• RECORD EXTRACTS
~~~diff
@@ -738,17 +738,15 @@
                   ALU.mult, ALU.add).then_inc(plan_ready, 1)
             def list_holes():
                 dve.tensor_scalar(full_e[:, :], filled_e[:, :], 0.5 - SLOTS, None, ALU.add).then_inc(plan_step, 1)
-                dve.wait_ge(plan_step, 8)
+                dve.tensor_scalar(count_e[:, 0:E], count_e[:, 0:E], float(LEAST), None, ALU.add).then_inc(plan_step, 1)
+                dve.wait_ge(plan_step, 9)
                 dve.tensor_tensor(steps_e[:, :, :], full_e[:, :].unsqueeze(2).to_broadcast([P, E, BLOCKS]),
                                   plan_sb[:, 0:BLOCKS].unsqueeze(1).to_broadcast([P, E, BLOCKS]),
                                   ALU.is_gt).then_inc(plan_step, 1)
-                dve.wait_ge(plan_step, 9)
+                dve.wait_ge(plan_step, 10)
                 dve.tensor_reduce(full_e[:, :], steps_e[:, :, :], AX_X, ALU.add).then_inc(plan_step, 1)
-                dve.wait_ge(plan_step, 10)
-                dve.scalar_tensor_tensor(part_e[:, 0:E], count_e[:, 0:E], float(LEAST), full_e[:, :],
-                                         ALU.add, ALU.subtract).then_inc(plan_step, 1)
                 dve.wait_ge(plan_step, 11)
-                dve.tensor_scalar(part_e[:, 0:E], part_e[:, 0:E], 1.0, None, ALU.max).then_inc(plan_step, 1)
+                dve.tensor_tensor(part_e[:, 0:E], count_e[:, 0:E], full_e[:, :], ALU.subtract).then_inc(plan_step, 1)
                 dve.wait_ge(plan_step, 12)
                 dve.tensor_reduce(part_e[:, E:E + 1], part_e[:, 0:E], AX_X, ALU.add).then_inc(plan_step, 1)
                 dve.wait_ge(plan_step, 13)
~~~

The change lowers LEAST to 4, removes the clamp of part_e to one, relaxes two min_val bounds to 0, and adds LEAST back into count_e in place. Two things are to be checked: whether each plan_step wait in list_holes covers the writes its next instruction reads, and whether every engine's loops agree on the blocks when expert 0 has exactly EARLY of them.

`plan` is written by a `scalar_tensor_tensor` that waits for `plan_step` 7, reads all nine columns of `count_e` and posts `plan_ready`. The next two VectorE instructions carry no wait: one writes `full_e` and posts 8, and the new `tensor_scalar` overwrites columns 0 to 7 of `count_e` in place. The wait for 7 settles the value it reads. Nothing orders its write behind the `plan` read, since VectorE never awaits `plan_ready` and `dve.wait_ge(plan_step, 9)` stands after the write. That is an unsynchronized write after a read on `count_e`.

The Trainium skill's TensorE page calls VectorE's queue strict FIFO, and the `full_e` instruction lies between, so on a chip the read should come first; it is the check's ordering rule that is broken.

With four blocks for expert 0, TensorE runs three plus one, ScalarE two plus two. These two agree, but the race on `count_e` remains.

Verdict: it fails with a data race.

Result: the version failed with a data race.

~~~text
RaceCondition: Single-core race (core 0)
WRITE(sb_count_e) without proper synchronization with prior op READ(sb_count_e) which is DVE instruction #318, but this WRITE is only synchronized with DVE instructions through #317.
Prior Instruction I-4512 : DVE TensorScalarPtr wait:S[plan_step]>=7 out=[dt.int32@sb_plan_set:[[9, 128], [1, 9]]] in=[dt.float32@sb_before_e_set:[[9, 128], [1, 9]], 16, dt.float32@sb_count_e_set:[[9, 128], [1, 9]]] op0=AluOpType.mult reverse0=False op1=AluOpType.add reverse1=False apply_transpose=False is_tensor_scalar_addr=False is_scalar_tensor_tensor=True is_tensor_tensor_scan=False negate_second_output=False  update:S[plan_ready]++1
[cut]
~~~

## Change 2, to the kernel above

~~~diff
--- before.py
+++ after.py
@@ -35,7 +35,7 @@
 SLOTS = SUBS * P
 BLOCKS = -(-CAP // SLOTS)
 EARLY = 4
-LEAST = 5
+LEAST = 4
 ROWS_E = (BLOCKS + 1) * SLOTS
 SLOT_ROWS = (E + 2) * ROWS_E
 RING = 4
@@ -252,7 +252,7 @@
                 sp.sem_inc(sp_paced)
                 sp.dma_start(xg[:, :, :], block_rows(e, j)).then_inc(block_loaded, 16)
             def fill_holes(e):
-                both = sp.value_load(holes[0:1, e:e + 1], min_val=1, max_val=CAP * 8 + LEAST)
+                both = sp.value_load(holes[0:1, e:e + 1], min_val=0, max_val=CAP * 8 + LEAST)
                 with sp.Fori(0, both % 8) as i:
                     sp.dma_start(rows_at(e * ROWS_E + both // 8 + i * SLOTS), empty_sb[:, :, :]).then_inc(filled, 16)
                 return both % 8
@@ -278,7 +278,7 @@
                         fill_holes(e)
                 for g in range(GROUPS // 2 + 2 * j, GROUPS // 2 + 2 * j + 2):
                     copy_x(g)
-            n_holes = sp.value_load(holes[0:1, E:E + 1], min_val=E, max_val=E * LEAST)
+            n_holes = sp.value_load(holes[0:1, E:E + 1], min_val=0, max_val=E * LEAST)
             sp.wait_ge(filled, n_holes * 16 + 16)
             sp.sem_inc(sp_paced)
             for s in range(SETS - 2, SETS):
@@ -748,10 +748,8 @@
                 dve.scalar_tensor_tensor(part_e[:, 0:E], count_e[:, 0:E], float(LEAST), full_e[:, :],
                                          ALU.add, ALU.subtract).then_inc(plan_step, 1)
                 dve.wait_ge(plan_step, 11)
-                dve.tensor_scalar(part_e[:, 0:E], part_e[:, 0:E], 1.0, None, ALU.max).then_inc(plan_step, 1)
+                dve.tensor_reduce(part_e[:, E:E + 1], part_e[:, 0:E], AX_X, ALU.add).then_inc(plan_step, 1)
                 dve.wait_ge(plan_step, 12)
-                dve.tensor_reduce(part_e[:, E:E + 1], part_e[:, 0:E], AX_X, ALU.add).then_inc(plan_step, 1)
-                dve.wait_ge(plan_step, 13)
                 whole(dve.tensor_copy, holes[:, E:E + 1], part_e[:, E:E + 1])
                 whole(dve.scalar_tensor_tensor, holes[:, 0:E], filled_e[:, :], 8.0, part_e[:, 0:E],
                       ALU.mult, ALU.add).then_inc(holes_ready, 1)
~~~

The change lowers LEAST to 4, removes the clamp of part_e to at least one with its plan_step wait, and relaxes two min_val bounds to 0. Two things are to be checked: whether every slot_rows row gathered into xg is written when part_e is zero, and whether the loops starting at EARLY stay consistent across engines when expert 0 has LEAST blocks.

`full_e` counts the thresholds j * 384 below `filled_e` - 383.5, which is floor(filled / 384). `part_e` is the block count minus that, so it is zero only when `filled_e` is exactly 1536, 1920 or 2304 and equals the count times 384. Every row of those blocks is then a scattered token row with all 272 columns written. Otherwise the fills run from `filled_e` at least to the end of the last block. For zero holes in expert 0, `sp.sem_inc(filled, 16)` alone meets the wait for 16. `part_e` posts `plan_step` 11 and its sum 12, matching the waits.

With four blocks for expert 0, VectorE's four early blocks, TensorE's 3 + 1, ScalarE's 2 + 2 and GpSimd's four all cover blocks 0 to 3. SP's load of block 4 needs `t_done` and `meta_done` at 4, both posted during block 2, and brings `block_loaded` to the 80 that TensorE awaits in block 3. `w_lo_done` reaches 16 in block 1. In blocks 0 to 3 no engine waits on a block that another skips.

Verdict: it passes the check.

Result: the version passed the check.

• DIRECTIONS
Repeat the material above exactly.

• TASK OUTPUT
~~~diff
@@ -738,17 +738,15 @@
                   ALU.mult, ALU.add).then_inc(plan_ready, 1)
             def list_holes():
                 dve.tensor_scalar(full_e[:, :], filled_e[:, :], 0.5 - SLOTS, None, ALU.add).then_inc(plan_step, 1)
-                dve.wait_ge(plan_step, 8)
+                dve.tensor_scalar(count_e[:, 0:E], count_e[:, 0:E], float(LEAST), None, ALU.add).then_inc(plan_step, 1)
+                dve.wait_ge(plan_step, 9)
                 dve.tensor_tensor(steps_e[:, :, :], full_e[:, :].unsqueeze(2).to_broadcast([P, E, BLOCKS]),
                                   plan_sb[:, 0:BLOCKS].unsqueeze(1).to_broadcast([P, E, BLOCKS]),
                                   ALU.is_gt).then_inc(plan_step, 1)
-                dve.wait_ge(plan_step, 9)
+                dve.wait_ge(plan_step, 10)
                 dve.tensor_reduce(full_e[:, :], steps_e[:, :, :], AX_X, ALU.add).then_inc(plan_step, 1)
-                dve.wait_ge(plan_step, 10)
-                dve.scalar_tensor_tensor(part_e[:, 0:E], count_e[:, 0:E], float(LEAST), full_e[:, :],
-                                         ALU.add, ALU.subtract).then_inc(plan_step, 1)
                 dve.wait_ge(plan_step, 11)
-                dve.tensor_scalar(part_e[:, 0:E], part_e[:, 0:E], 1.0, None, ALU.max).then_inc(plan_step, 1)
+                dve.tensor_tensor(part_e[:, 0:E], count_e[:, 0:E], full_e[:, :], ALU.subtract).then_inc(plan_step, 1)
                 dve.wait_ge(plan_step, 12)
                 dve.tensor_reduce(part_e[:, E:E + 1], part_e[:, 0:E], AX_X, ALU.add).then_inc(plan_step, 1)
                 dve.wait_ge(plan_step, 13)
~~~

The change lowers LEAST to 4, removes the clamp of part_e to one, relaxes two min_val bounds to 0, and adds LEAST back into count_e in place. Two things are to be checked: whether each plan_step wait in list_holes covers the writes its next instruction reads, and whether every engine's loops agree on the blocks when expert 0 has exactly EARLY of them.

`plan` is written by a `scalar_tensor_tensor` that waits for `plan_step` 7, reads all nine columns of `count_e` and posts `plan_ready`. The next two VectorE instructions carry no wait: one writes `full_e` and posts 8, and the new `tensor_scalar` overwrites columns 0 to 7 of `count_e` in place. The wait for 7 settles the value it reads. Nothing orders its write behind the `plan` read, since VectorE never awaits `plan_ready` and `dve.wait_ge(plan_step, 9)` stands after the write. That is an unsynchronized write after a read on `count_e`.

The Trainium skill's TensorE page calls VectorE's queue strict FIFO, and the `full_e` instruction lies between, so on a chip the read should come first; it is the check's ordering rule that is broken.

With four blocks for expert 0, TensorE runs three plus one, ScalarE two plus two. These two agree, but the race on `count_e` remains.

Verdict: it fails with a data race.

Result: the version failed with a data race.

~~~text
RaceCondition: Single-core race (core 0)
WRITE(sb_count_e) without proper synchronization with prior op READ(sb_count_e) which is DVE instruction #318, but this WRITE is only synchronized with DVE instructions through #317.
Prior Instruction I-4512 : DVE TensorScalarPtr wait:S[plan_step]>=7 out=[dt.int32@sb_plan_set:[[9, 128], [1, 9]]] in=[dt.float32@sb_before_e_set:[[9, 128], [1, 9]], 16, dt.float32@sb_count_e_set:[[9, 128], [1, 9]]] op0=AluOpType.mult reverse0=False op1=AluOpType.add reverse1=False apply_transpose=False is_tensor_scalar_addr=False is_scalar_tensor_tensor=True is_tensor_tensor_scan=False negate_second_output=False  update:S[plan_ready]++1
[cut]
~~~

## Change 2, to the kernel above

~~~diff
--- before.py
+++ after.py
@@ -35,7 +35,7 @@
 SLOTS = SUBS * P
 BLOCKS = -(-CAP // SLOTS)
 EARLY = 4
-LEAST = 5
+LEAST = 4
 ROWS_E = (BLOCKS + 1) * SLOTS
 SLOT_ROWS = (E + 2) * ROWS_E
 RING = 4
@@ -252,7 +252,7 @@
                 sp.sem_inc(sp_paced)
                 sp.dma_start(xg[:, :, :], block_rows(e, j)).then_inc(block_loaded, 16)
             def fill_holes(e):
-                both = sp.value_load(holes[0:1, e:e + 1], min_val=1, max_val=CAP * 8 + LEAST)
+                both = sp.value_load(holes[0:1, e:e + 1], min_val=0, max_val=CAP * 8 + LEAST)
                 with sp.Fori(0, both % 8) as i:
                     sp.dma_start(rows_at(e * ROWS_E + both // 8 + i * SLOTS), empty_sb[:, :, :]).then_inc(filled, 16)
                 return both % 8
@@ -278,7 +278,7 @@
                         fill_holes(e)
                 for g in range(GROUPS // 2 + 2 * j, GROUPS // 2 + 2 * j + 2):
                     copy_x(g)
-            n_holes = sp.value_load(holes[0:1, E:E + 1], min_val=E, max_val=E * LEAST)
+            n_holes = sp.value_load(holes[0:1, E:E + 1], min_val=0, max_val=E * LEAST)
             sp.wait_ge(filled, n_holes * 16 + 16)
             sp.sem_inc(sp_paced)
             for s in range(SETS - 2, SETS):
@@ -748,10 +748,8 @@
                 dve.scalar_tensor_tensor(part_e[:, 0:E], count_e[:, 0:E], float(LEAST), full_e[:, :],
                                          ALU.add, ALU.subtract).then_inc(plan_step, 1)
                 dve.wait_ge(plan_step, 11)
-                dve.tensor_scalar(part_e[:, 0:E], part_e[:, 0:E], 1.0, None, ALU.max).then_inc(plan_step, 1)
+                dve.tensor_reduce(part_e[:, E:E + 1], part_e[:, 0:E], AX_X, ALU.add).then_inc(plan_step, 1)
                 dve.wait_ge(plan_step, 12)
-                dve.tensor_reduce(part_e[:, E:E + 1], part_e[:, 0:E], AX_X, ALU.add).then_inc(plan_step, 1)
-                dve.wait_ge(plan_step, 13)
                 whole(dve.tensor_copy, holes[:, E:E + 1], part_e[:, E:E + 1])
                 whole(dve.scalar_tensor_tensor, holes[:, 0:E], filled_e[:, :], 8.0, part_e[:, 0:E],
                       ALU.mult, ALU.add).then_inc(holes_ready, 1)
~~~

The change lowers LEAST to 4, removes the clamp of part_e to at least one with its plan_step wait, and relaxes two min_val bounds to 0. Two things are to be checked: whether every slot_rows row gathered into xg is written when part_e is zero, and whether the loops starting at EARLY stay consistent across engines when expert 0 has LEAST blocks.

`full_e` counts the thresholds j * 384 below `filled_e` - 383.5, which is floor(filled / 384). `part_e` is the block count minus that, so it is zero only when `filled_e` is exactly 1536, 1920 or 2304 and equals the count times 384. Every row of those blocks is then a scattered token row with all 272 columns written. Otherwise the fills run from `filled_e` at least to the end of the last block. For zero holes in expert 0, `sp.sem_inc(filled, 16)` alone meets the wait for 16. `part_e` posts `plan_step` 11 and its sum 12, matching the waits.

With four blocks for expert 0, VectorE's four early blocks, TensorE's 3 + 1, ScalarE's 2 + 2 and GpSimd's four all cover blocks 0 to 3. SP's load of block 4 needs `t_done` and `meta_done` at 4, both posted during block 2, and brings `block_loaded` to the 80 that TensorE awaits in block 3. `w_lo_done` reaches 16 in block 1. In blocks 0 to 3 no engine waits on a block that another skips.

Verdict: it passes the check.

Result: the version passed the check.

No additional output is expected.